What they've done to St Pancras station is an abomination. There's a thing like a petrol station glued onto the end of the Barlow trainshed which makes it look ridiculous. All the terminating trains for normal people use only the petrol station, so you're waiting for your train in this horrible soulless petrol station thing which is even harder and more unwelcoming than Euston. You don't get to use the proper trainshed because it's all walled off for Eurostar, which should have stayed at Waterloo. They've cut dirty great holes in the deck, which compromises the structure because the deck is supposed to be in tension tying the bottom ends of the roof arches together, and filled the place with horrible crappy shops as if it wasn't in a whole enormous city full of horrible crappy shops already. It's all glitzy and commercially oppressive and the atmosphere is completely gone. The calm spacious grandeur of that huge empty airy trainshed with the simplicity of the long parallel bare platforms is ruined. They might as well rename it The Arndale Centre. And on top of all that it's such a flaming long way from the petrol station to the Underground that it needs a branch built and a shuttle service run between the two.
When it comes to reopening a line they should just get on with it and flipping well do it.
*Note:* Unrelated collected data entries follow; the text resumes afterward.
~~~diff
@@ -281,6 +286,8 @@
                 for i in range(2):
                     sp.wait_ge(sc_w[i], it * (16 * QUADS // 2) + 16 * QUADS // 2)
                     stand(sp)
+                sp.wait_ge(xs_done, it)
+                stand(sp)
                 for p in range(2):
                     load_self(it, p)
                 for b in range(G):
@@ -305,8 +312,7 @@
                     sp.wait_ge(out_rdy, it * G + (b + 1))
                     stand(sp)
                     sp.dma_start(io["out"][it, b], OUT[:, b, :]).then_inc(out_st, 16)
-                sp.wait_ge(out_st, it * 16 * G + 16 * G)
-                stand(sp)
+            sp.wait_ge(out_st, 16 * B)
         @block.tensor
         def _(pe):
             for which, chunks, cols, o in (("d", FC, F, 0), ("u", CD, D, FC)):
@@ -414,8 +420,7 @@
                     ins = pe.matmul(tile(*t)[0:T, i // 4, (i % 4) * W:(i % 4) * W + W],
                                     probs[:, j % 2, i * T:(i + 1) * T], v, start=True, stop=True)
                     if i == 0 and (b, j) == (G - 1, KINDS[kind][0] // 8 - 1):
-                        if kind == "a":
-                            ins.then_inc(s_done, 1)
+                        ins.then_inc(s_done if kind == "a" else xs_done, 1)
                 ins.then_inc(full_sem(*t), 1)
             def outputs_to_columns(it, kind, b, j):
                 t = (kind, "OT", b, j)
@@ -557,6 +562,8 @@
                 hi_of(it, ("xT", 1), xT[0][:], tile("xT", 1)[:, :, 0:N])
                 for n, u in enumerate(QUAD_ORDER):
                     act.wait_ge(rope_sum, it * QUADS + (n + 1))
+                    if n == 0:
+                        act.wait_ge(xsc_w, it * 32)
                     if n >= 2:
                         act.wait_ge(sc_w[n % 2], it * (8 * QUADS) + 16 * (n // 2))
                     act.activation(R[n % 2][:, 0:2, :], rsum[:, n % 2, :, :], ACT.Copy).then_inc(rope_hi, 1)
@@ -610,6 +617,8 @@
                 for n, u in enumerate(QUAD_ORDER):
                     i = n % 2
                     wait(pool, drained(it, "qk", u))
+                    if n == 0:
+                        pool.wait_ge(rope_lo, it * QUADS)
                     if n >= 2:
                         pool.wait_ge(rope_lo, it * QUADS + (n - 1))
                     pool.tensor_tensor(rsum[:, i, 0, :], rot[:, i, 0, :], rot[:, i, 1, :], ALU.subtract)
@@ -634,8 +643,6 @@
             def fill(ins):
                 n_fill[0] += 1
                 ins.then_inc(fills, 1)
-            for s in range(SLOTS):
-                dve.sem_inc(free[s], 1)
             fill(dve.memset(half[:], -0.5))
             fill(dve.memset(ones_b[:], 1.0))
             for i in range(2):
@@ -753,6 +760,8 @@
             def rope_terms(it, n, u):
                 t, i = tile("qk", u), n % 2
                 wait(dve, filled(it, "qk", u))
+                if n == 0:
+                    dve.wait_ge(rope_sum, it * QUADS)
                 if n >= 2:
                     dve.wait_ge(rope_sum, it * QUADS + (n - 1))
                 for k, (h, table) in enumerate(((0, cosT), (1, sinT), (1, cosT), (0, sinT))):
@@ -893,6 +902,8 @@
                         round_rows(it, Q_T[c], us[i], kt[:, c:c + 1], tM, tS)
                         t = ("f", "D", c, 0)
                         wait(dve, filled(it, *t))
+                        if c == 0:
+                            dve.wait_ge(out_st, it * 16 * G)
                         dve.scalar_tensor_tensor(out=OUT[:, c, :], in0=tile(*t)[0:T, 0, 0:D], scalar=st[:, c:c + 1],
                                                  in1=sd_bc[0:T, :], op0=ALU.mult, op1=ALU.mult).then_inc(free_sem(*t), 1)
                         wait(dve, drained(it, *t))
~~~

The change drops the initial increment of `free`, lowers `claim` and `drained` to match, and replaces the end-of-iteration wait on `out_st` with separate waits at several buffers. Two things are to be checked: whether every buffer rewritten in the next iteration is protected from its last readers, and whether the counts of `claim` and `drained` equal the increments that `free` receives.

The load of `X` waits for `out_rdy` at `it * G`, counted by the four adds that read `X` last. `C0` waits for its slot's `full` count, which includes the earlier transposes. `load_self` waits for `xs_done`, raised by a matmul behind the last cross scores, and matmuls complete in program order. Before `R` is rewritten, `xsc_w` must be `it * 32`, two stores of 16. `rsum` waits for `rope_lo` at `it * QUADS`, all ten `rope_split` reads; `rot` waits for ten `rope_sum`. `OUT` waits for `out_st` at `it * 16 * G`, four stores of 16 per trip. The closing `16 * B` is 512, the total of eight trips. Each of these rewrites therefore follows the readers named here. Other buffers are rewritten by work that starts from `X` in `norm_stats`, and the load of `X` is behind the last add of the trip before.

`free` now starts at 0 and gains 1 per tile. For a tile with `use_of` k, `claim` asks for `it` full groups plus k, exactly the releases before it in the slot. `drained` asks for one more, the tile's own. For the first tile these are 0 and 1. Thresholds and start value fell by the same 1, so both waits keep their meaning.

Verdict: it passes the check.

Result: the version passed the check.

By the time they've messed around for ten years paying hundreds of millions of pounds to "consultants" to produce glossy bookets full of made-up figures supporting the conclusion they were told to make them support, they could have got the line reopened by now for the same cost, whereas instead during all the time they've spent messing about the cost has gone up so much that they can't do it any more and have to go round the same idiotic merry-go-round again, repeat ad nauseam. If the Victorians could go from having the idea to having a complete brand new railway in less than five years, doing it all by hand, then with modern machinery we ought to be able to do it in half that time at the outside.
They should join the Waterloo & City line to Moorgate just to confuse all the people who will see a dead short straight line on the Underground map and then wonder why it feels like a roller coaster to ride on and takes 10 minutes.